Dynamic Gesture Recognition in Ultra-Range Distance for Effective Human-Robot Interaction
Eran Bamani Beeri, Eden Nissinman, Avishai Sintov
TL;DR
The paper tackles ultra-range gesture recognition for Human-Robot Interaction by extending gesture understanding to distances up to $[4,28]$ meters. It introduces the Temporal-Spatiotemporal Fusion Network (TSFN), which combines Temporal Convolutional Networks (TCN) and $R(2+1)D$ convolutions to capture temporal and spatiotemporal cues in video data. A distance-aware composite loss $\mathcal{L} = \mathcal{L}_{CE} + \alpha \mathcal{L}_{global} + \beta \mathcal{L}_{dist} + \gamma \mathcal{L}_{robust}$, with $\mathcal{L}_{dist} = \frac{1}{N} \sum d_i \cdot \mathcal{L}_{CE}(v_i, y_i)$, penalizes errors more at longer distances and promotes robustness.
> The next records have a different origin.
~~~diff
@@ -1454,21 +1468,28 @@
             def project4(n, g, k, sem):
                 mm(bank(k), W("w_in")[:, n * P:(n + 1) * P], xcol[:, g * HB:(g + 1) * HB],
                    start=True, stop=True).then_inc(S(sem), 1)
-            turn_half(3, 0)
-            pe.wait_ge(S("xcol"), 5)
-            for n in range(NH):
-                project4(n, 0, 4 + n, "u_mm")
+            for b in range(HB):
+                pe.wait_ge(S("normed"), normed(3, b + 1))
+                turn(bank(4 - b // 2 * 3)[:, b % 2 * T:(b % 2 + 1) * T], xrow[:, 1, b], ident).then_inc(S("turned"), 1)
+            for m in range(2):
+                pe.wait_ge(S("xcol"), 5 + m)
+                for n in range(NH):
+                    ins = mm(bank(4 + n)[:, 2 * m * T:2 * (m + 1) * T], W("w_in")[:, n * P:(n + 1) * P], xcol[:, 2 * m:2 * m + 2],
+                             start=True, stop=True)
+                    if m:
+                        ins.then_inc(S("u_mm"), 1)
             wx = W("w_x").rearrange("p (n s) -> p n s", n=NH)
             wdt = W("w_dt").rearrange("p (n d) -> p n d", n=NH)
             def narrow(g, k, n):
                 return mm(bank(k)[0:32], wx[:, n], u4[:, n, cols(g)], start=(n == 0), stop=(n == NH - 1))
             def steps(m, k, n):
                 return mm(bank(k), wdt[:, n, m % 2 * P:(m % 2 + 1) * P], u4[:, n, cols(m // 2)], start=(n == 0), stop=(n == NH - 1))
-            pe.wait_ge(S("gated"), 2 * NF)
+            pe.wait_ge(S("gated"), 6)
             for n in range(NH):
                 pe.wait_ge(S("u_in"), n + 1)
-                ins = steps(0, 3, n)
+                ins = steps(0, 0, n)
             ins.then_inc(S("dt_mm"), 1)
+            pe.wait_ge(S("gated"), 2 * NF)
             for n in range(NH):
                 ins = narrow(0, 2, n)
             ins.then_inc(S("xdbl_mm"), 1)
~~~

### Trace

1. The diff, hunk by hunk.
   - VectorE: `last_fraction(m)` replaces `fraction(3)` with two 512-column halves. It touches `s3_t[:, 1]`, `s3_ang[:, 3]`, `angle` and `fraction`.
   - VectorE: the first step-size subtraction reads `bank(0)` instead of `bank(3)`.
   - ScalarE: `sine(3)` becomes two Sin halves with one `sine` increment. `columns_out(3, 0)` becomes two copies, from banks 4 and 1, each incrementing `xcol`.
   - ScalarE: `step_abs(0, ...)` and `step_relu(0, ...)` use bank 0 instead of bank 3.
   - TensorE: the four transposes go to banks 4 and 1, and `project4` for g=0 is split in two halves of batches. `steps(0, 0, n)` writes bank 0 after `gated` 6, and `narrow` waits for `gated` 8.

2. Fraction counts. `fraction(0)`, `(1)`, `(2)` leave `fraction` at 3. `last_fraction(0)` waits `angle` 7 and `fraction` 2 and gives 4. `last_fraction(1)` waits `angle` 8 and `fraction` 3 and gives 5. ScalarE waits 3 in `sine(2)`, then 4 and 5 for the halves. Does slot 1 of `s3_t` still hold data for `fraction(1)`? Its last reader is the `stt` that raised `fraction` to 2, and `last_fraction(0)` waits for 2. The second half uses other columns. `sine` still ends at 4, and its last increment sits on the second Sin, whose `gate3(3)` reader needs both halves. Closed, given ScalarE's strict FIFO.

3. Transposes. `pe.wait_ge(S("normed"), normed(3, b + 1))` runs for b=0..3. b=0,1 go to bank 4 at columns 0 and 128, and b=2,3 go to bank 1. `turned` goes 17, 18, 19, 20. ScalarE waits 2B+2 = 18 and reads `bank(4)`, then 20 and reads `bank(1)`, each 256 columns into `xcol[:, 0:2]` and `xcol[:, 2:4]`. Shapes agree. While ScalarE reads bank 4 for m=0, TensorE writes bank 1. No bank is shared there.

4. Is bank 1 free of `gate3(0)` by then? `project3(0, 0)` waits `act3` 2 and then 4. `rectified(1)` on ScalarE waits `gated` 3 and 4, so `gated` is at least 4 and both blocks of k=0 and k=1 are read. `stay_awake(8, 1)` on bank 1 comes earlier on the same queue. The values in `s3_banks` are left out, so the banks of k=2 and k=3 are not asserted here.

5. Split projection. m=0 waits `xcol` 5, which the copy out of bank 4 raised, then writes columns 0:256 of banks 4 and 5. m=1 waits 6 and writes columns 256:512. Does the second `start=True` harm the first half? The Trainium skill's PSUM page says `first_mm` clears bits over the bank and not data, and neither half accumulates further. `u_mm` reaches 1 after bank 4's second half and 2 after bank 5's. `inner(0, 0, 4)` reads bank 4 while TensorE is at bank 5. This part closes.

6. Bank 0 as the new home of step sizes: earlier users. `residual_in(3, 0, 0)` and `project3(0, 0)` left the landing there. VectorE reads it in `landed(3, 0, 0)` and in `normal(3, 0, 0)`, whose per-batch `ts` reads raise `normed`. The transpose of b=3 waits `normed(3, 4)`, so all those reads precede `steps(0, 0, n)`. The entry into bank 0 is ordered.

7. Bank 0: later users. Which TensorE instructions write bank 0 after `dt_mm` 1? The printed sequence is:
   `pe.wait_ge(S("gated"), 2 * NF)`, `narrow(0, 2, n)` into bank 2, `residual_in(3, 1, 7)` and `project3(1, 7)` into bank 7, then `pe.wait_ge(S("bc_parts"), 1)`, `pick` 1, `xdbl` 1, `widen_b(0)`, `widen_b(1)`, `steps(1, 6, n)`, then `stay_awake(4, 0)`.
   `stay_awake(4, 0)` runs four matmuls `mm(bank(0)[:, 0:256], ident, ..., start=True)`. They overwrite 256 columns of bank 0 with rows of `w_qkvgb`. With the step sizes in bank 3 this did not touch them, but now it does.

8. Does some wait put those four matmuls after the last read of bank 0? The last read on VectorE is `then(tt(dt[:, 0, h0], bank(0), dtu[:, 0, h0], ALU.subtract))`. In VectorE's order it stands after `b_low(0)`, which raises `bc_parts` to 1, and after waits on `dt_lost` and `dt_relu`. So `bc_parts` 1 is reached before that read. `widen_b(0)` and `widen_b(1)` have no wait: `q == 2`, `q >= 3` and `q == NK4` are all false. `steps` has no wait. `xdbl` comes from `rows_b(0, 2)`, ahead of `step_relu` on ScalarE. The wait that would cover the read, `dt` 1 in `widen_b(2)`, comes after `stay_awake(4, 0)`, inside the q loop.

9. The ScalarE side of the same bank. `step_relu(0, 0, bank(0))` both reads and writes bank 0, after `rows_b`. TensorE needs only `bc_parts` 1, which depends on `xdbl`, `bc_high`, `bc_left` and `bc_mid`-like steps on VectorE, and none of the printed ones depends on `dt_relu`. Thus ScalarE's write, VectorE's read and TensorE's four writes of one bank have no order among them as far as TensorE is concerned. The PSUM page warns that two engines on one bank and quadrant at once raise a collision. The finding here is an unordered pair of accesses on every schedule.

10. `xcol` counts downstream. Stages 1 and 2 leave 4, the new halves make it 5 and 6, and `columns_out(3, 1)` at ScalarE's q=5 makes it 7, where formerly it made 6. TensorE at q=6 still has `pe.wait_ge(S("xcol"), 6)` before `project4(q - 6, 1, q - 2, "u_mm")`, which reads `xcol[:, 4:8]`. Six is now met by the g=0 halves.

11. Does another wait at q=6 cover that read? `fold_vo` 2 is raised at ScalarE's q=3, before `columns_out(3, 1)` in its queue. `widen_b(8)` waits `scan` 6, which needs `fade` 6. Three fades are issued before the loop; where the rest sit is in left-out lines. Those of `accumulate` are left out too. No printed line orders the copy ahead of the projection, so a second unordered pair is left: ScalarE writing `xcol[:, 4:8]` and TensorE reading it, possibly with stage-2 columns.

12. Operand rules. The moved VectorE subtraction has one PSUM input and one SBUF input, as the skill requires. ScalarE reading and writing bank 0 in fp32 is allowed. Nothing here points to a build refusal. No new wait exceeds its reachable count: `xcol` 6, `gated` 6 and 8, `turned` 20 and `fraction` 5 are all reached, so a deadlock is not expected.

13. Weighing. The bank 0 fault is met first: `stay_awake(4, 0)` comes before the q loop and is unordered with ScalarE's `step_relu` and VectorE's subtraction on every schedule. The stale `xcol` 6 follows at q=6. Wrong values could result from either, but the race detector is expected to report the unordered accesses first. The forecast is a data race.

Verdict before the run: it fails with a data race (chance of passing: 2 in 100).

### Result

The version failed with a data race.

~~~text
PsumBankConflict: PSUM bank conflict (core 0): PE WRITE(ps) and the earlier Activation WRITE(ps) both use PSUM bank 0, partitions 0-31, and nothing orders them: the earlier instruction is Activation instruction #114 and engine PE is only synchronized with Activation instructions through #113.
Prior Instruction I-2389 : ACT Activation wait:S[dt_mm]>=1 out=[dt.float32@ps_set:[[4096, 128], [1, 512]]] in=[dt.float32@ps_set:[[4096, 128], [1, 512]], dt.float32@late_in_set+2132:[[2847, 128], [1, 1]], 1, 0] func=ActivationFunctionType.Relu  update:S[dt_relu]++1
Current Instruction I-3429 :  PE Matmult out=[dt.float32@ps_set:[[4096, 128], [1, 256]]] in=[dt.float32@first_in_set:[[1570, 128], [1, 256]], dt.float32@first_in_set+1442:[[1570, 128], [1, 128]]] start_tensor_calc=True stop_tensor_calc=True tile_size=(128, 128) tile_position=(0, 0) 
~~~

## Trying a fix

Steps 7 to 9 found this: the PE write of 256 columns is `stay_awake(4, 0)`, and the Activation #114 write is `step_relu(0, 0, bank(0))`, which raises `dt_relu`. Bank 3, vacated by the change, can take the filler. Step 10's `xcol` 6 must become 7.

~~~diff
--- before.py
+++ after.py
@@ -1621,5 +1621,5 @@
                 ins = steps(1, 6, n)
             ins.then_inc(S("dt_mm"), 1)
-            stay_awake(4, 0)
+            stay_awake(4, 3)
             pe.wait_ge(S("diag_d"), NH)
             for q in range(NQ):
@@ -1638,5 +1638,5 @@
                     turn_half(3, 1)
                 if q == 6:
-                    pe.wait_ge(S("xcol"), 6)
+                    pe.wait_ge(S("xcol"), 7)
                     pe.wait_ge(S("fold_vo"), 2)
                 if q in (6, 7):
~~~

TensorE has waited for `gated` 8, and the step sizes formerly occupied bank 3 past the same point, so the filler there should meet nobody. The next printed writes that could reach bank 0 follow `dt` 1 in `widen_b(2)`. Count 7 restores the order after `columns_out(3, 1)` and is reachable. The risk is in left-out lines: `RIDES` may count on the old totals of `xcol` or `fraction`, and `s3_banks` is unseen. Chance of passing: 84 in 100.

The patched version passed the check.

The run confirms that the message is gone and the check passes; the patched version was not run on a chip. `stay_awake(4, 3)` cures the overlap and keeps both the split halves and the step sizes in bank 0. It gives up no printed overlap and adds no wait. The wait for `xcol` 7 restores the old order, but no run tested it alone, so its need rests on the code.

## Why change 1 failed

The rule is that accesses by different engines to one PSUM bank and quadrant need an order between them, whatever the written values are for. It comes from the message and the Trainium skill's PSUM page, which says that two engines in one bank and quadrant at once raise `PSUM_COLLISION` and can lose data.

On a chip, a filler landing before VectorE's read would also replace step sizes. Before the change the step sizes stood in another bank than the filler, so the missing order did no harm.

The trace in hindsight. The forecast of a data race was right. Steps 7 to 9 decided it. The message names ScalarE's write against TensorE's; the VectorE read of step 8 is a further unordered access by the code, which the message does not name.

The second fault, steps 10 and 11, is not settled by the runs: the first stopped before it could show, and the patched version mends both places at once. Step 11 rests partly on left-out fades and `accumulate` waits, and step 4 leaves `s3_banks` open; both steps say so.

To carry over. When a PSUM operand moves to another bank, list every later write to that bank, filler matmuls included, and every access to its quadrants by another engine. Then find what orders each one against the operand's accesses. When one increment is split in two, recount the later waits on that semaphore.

Empirical results on a six-gesture dataset show TSFN achieving up to 96.1% accuracy and outperformance over ViViT, TCN, R(2+1)D, and CNN-based baselines, indicating strong potential for real-time HRI in service robots, drones, and search-and-rescue contexts.
Abstract
This paper presents a novel approach for ultra-range gesture recognition, addressing Human-Robot Interaction (HRI) challenges over extended distances. By leveraging human gestures in video data, we propose the Temporal-Spatiotemporal Fusion Network (TSFN) model that surpasses the limitations of current methods, enabling robots to understand gestures from long distances. With applications in service robots, search and rescue operations, and drone-based interactions, our approach enhances HRI in expansive environments. Experimental validation demonstrates significant advancements in gesture recognition accuracy, particularly in prolonged gesture sequences.